بِسْمِ اللّٰهِ الرَّحْمٰنِ الرَّح۪يمِ

وَٱلتِّينِ وَٱلزَّيْتُونِ ﴿١

Andolsun incire, zeytine,

— Hasan Basri Çantay

وَطُورِ سِينِينَ ﴿٢

Sînâ dağına,

— Hasan Basri Çantay

وَهَٰذَا ٱلْبَلَدِ ٱلْأَمِينِ ﴿٣

ve şu emîn şehre ki,

— Hasan Basri Çantay

لَقَدْ خَلَقْنَا ٱلْإِنسَٰنَ فِىٓ أَحْسَنِ تَقْوِيمٍ ﴿٤

biz, hakıykat, insanı en güzel bir biçimde yaratdık.

— Hasan Basri Çantay

ثُمَّ رَدَدْنَٰهُ أَسْفَلَ سَٰفِلِينَ ﴿٥

Sonra onu aşağıların aşağısına çevirdik.

— Hasan Basri Çantay

إِلَّا ٱلَّذِينَ ءَامَنُواْ وَعَمِلُواْ ٱلصَّٰلِحَٰتِ فَلَهُمْ أَجْرٌ غَيْرُ مَمْنُونٍ ﴿٦

Ancak îman edib de güzel güzel amel (ve hareket) lerde bulunanlar başka.
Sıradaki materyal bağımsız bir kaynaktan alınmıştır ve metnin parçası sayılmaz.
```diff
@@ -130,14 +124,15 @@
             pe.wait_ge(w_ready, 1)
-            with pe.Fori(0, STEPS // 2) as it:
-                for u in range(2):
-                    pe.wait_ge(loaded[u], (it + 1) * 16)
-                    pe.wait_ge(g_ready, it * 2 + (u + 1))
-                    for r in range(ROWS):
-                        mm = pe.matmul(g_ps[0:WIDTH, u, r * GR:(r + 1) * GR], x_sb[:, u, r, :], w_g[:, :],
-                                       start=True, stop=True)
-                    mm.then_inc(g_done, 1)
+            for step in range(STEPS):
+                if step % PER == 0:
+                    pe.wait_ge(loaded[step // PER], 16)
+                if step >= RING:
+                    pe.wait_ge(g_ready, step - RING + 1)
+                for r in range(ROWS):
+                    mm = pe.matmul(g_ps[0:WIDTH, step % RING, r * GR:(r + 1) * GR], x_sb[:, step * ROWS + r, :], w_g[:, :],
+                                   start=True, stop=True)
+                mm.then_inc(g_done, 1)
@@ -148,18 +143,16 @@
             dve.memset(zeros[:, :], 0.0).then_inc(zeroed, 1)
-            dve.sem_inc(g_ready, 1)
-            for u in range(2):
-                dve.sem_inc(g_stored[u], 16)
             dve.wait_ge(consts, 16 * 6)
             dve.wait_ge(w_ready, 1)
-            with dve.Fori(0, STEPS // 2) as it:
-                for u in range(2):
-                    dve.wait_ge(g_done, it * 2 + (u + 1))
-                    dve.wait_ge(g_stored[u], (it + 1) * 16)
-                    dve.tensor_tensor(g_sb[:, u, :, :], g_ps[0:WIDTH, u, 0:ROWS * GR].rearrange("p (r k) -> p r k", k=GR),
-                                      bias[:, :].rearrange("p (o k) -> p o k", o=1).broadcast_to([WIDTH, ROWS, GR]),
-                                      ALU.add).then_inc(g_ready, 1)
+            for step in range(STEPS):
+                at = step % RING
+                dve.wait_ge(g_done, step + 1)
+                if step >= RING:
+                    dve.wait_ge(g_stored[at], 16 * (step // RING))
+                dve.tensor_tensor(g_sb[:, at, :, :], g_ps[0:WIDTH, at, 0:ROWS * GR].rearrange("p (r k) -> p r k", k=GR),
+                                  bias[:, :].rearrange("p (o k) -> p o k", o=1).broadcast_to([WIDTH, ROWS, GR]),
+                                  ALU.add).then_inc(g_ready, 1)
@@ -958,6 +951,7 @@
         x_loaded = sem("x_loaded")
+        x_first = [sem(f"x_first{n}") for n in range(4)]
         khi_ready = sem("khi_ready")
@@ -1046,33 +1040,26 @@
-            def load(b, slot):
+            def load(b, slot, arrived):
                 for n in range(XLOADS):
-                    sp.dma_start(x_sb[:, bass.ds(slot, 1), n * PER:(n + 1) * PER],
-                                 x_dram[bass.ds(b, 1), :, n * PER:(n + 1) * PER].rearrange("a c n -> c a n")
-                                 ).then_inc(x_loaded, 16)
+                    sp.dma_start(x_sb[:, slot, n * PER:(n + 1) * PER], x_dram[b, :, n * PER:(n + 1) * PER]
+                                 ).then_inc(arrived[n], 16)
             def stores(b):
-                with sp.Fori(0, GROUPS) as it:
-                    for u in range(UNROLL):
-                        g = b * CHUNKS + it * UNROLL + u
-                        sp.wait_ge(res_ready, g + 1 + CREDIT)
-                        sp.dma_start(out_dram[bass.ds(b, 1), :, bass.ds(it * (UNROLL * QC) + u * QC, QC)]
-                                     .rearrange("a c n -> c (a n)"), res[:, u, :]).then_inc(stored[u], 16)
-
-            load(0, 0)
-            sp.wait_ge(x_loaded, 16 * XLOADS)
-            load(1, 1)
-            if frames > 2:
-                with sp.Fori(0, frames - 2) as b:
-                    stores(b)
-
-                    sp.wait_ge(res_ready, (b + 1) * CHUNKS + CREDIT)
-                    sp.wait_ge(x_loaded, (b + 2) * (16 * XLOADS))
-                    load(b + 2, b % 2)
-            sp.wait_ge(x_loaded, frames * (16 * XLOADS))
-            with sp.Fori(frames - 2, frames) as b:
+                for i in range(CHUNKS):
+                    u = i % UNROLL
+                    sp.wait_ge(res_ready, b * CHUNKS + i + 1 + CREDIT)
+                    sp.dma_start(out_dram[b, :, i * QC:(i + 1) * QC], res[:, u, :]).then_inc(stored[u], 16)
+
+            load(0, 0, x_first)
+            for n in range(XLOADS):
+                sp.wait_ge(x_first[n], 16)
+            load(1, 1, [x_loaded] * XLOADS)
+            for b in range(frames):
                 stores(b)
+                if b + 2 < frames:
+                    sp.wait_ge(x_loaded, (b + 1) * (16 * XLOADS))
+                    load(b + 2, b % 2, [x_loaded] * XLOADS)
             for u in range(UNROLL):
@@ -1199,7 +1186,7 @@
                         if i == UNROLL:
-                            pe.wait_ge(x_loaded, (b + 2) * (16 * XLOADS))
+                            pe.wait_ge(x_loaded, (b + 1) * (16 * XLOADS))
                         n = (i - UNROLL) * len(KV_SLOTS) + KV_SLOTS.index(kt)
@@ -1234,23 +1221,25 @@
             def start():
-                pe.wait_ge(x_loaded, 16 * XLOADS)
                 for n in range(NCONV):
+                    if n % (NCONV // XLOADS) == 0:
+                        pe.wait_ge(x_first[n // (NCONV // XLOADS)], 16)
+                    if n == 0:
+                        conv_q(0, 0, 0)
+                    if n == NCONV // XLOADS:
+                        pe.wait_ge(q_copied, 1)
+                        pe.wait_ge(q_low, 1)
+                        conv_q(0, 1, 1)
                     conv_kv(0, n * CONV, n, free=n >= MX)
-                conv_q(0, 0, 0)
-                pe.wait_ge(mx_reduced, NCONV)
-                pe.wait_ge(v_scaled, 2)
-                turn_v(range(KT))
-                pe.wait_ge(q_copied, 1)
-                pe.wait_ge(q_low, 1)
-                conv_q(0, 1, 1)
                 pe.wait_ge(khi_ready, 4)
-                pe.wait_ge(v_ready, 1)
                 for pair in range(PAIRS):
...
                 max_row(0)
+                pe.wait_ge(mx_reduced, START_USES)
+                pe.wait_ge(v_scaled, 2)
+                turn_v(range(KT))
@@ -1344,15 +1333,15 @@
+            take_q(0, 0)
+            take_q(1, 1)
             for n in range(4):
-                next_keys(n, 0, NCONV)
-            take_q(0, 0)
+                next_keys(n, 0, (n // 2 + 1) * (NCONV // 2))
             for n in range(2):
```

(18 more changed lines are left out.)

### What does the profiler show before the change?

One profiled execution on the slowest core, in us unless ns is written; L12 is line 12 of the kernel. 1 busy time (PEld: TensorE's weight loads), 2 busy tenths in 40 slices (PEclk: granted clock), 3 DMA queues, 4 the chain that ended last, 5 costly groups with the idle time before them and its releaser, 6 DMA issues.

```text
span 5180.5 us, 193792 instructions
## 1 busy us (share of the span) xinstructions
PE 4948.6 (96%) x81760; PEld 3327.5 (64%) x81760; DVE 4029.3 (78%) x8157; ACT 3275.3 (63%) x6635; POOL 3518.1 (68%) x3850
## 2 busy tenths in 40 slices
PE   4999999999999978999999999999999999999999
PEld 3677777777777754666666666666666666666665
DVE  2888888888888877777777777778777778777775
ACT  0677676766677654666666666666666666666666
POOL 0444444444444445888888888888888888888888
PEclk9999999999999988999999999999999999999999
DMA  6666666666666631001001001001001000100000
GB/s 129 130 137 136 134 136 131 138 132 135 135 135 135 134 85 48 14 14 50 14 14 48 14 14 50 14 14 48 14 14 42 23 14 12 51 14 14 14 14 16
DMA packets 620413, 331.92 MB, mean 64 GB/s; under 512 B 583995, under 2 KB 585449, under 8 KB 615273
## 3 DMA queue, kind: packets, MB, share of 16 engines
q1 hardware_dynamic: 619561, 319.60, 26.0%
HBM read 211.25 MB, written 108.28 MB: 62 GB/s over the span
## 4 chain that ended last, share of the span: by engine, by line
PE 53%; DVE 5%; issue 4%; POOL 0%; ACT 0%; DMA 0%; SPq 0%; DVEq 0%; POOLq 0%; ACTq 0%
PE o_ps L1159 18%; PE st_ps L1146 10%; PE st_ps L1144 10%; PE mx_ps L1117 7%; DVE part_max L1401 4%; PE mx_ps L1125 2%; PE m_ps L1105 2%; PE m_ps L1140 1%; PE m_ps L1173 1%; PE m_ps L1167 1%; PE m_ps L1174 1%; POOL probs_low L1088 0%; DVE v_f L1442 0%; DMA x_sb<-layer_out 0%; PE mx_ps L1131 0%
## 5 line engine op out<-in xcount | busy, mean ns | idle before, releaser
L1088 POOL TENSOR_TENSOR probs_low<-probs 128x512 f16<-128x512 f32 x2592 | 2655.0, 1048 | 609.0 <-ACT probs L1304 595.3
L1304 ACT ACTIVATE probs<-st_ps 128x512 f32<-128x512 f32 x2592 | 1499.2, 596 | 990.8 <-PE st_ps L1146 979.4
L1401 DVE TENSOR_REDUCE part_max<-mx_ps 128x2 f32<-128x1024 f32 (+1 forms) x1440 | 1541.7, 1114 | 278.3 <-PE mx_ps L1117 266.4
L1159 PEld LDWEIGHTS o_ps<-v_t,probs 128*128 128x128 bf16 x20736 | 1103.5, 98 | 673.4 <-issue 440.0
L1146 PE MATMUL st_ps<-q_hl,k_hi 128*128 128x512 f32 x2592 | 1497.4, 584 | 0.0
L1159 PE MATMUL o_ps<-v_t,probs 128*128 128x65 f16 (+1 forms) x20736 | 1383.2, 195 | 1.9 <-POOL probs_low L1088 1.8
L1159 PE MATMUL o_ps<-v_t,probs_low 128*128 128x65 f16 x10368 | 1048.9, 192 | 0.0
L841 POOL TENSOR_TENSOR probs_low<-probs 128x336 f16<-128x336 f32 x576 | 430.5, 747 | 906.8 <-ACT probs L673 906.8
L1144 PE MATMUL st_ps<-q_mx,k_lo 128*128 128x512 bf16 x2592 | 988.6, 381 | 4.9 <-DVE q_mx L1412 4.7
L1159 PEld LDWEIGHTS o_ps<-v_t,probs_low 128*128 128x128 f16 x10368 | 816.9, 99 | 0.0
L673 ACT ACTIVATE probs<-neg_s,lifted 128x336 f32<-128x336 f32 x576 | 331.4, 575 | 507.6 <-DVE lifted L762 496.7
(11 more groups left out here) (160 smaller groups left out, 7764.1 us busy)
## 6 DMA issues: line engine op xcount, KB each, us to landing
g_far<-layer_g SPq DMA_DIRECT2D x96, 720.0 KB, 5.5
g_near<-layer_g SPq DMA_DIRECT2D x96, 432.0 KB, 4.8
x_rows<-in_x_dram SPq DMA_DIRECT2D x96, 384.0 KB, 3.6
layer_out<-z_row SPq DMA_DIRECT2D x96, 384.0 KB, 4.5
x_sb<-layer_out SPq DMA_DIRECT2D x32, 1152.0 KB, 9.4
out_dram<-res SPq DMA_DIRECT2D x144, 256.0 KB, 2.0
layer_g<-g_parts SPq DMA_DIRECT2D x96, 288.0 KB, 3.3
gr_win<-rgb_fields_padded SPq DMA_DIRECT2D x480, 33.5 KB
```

Çünkü onlar için (bitmez) kesilmez mükâfat vardır.

— Hasan Basri Çantay

فَمَا يُكَذِّبُكَ بَعْدُ بِٱلدِّينِ ﴿٧

O halde (bunca delillerin huzuurundan) sonra hangi şey (haber verdiğin o ba's ve) ceza husuusunda sana yalan isnâd edebilir?

— Hasan Basri Çantay

أَلَيْسَ ٱللَّهُ بِأَحْكَمِ ٱلْحَٰكِمِينَ ﴿٨

Allah, haakimlerin haakimi değil mi?